Amministratori

Cap holding, 40 milioni per i rifiuti di Busto

Piano per trasformare l’inceneritore lombardo in un termovalorizzatore

di Sara Monaci

Parte ufficialmente il recupero dell’inceneritore di Busto Arsizio, uno dei 13 della Lombardia, che serve l’Alto Milanese e il Sud della provincia di Varese. Il gruppo Cap holding (la multiutility della provincia di Milano, Monza e Brianza, Pavia, Varese e Como), Amga e Agesp (le società pubbliche dei rifiuti di Legnano e Busto Arsizio) hanno dato vita ad una newco, Neutalia, che prevede un piano di investimenti di medio periodo di circa 40 milioni, con l’obiettivo di ripristinare l’attività, innovare la struttura trasformando l’inceneritore in un termovalorizzatore - in grado cioè non solo di bruciare rifiuti ma anche di trasformarli in energia per il territorio - e in prospettiva, dal punto di vista burocratico, creare anche una nuova stazione appaltante per realizzare acquisti e bandi delle tre società in modo più snello. «Abbiamo intenzione di trasformare un impianto che oggi è solo un inceneritore in un polo di economia circolare, integrando servizio idrico e gestione ambientale, ha commentato Alessandro Russo - presidente e ad di Gruppo Cap - Si tratta di un vero e proprio cambio di paradigma, con l’obiettivo della carbon neutrality».

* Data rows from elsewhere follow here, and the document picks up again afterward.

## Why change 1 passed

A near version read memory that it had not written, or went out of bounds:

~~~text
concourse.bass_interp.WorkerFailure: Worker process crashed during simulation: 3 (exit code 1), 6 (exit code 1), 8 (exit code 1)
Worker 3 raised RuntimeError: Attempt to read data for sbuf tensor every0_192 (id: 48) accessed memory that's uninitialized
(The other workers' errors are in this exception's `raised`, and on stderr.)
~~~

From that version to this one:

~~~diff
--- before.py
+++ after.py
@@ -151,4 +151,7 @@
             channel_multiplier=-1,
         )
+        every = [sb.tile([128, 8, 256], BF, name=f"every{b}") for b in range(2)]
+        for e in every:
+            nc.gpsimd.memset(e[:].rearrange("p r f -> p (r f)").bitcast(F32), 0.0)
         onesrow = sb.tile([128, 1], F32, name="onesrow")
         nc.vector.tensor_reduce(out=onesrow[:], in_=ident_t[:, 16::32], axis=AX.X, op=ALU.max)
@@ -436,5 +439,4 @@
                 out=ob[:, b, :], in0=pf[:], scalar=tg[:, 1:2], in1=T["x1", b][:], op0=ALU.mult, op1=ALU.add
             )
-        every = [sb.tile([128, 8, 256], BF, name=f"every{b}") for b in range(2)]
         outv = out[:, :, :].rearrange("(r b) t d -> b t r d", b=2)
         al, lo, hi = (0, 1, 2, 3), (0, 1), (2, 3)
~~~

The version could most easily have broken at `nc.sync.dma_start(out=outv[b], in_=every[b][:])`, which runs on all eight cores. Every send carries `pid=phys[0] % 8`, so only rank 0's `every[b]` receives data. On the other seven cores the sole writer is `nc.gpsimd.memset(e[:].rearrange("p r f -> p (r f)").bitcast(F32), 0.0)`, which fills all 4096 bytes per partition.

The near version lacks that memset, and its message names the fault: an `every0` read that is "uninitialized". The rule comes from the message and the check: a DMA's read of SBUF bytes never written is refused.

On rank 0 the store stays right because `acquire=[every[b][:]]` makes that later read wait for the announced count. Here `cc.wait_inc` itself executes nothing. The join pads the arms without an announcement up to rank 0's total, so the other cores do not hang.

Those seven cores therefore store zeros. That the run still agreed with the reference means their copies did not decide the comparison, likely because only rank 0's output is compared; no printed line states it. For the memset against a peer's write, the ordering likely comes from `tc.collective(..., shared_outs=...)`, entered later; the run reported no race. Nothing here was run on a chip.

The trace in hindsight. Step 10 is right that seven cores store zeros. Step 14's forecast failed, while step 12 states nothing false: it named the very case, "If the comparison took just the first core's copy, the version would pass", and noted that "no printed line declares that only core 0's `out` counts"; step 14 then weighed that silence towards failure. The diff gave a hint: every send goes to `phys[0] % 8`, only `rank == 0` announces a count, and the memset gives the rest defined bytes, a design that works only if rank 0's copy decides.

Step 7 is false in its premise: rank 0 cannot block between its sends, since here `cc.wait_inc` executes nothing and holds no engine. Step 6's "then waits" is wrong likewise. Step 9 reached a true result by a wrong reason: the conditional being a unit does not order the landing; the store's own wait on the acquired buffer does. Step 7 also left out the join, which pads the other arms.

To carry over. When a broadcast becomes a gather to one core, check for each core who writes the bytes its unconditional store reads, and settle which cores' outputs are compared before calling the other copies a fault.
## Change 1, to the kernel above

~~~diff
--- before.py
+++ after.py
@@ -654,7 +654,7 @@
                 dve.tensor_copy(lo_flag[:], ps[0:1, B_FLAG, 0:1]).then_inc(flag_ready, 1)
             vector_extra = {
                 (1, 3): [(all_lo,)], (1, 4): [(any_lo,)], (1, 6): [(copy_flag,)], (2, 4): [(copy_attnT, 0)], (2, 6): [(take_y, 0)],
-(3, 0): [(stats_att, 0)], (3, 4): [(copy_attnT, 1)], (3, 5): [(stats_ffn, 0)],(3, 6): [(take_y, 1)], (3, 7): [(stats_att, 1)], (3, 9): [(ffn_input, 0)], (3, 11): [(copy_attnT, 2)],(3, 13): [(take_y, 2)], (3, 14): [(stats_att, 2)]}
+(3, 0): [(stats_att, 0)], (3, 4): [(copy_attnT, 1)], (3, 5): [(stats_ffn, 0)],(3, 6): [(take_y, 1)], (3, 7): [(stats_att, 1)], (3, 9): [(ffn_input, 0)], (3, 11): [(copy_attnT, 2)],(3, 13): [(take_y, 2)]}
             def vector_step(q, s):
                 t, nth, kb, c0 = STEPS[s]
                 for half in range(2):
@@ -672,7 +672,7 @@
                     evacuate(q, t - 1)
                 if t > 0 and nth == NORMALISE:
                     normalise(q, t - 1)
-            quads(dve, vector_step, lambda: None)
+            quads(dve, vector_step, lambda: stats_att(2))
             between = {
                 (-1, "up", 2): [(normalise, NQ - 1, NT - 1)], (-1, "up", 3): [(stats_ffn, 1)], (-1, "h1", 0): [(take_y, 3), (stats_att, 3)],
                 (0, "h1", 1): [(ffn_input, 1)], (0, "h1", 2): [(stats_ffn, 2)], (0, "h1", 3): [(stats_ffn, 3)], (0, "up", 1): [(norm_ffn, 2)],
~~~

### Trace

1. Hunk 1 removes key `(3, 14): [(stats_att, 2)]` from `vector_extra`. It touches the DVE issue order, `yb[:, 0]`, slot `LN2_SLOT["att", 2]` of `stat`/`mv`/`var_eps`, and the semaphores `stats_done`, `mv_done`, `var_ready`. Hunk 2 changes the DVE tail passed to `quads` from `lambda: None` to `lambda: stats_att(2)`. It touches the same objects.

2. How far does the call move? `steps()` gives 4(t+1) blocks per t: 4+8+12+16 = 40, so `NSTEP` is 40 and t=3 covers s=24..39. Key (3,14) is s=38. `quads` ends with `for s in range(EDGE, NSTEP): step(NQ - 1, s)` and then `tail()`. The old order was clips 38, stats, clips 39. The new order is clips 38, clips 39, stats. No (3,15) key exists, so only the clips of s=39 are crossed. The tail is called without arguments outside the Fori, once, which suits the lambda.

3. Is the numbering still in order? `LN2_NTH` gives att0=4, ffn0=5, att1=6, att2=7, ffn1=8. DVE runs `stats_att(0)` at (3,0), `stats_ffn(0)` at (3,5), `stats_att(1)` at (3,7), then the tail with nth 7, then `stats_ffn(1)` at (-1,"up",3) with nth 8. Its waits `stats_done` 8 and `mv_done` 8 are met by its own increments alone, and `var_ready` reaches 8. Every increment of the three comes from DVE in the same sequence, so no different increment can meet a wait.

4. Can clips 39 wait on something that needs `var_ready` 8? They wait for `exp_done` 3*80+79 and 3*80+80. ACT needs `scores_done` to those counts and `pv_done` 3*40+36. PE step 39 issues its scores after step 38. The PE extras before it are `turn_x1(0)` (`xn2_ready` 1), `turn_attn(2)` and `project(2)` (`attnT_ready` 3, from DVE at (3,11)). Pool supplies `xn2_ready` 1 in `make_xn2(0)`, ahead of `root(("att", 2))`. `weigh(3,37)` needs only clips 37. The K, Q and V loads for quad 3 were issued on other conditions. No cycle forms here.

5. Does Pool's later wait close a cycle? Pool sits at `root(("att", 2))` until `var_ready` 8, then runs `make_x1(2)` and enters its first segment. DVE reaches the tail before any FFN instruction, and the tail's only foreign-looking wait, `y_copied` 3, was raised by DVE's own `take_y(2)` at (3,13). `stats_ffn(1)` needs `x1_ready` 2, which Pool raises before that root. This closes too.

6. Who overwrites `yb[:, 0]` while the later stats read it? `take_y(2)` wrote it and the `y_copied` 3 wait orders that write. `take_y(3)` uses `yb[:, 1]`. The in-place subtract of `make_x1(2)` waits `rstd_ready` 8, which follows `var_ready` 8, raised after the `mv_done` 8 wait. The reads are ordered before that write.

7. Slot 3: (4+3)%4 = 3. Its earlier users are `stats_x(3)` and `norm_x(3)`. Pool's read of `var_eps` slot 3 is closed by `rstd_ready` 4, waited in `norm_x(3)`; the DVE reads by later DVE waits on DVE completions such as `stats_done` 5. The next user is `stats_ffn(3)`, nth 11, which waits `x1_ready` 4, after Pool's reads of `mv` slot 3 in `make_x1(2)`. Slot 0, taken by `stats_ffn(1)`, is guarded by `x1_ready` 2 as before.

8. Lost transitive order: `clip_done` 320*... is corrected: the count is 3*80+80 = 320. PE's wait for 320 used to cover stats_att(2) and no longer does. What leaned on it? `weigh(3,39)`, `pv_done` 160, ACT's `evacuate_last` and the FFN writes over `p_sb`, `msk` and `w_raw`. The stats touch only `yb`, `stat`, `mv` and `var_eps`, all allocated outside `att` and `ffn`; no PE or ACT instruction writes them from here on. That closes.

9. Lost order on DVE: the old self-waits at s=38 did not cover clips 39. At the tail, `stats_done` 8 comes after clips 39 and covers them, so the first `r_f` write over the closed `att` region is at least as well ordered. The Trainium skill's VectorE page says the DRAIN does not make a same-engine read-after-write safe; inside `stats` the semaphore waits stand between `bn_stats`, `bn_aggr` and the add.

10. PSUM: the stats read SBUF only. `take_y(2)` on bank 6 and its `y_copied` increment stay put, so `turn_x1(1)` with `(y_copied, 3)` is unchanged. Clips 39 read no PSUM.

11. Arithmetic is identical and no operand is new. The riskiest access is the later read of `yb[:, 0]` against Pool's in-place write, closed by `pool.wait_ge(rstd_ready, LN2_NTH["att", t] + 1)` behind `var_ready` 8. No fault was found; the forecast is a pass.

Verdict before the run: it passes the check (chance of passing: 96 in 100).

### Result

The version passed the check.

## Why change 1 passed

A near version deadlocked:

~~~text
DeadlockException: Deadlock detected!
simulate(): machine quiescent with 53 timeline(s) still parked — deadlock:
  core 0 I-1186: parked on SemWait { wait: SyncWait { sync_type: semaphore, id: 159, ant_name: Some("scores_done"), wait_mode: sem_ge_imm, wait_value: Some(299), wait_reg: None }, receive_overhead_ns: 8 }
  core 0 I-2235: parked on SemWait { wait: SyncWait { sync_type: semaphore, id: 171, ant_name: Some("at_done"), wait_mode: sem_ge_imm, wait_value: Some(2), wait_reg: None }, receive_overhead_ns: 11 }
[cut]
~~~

La nuova società, che verrà presieduta da Michele Falcone (in rappresentanza del gruppo Cap), presenterà ad aprile il primo piano industriale con una disponibilità di liquidità immediata da 8,3 milioni, da usare per migliorare una turbina e acquistarne una nuova. La società si accollerà i debiti residui di 8 milioni circa della società di gestione precedente, in stato fallimentare.

L’inceneritore brucia una media di 100mila tonnellate all’ anno di rifiuti, con un fatturato medio di 13 milioni. La sua storia è caratterizzata da assenza di investimenti e manutenzione, fino ad arrivare ad un incendio che nel 2020 ha rovinato le turbine. La società di gestione precedente Accam ha di fatto chiuso la sua attività con una passività di 38 milioni (in parte rinegoziati) e un’ esposizione debitoria di circa dieci. Da otto anni l’impianto è in attesa di investimenti. Nel 2013 c’era un piano da 40 milioni per “revamparlo”, ma il progetto non è mai stato aggiudicato. Nel 2014 comparve l’ipotesi di una newco per un termovalorizzatore, ma la cittadinanza non lo volle e l’amministrazione rinunciò. Nel 2017 vennero solo ridotte le “linee dei fumi”, per 4 milioni di investimenti, ma l’impianto ha continuato a bloccarsi (con perdite da 1,5 milioni di euro in 2 anni). Gli amministratori di Accam prepararono infine un piano di investimenti da 10 milioni dal 2019 al 2027, ma proprio nel 2019 sono stati arrestati i vertici della società, coinvolti nell’inchiesta giudiziaria della procura di Milano “Mensa dei poveri”. Ora si riparte con la nuova società, che lavorerà in regime in-house, con il controllo indiretto (tramite le partecipate) di 27 comuni.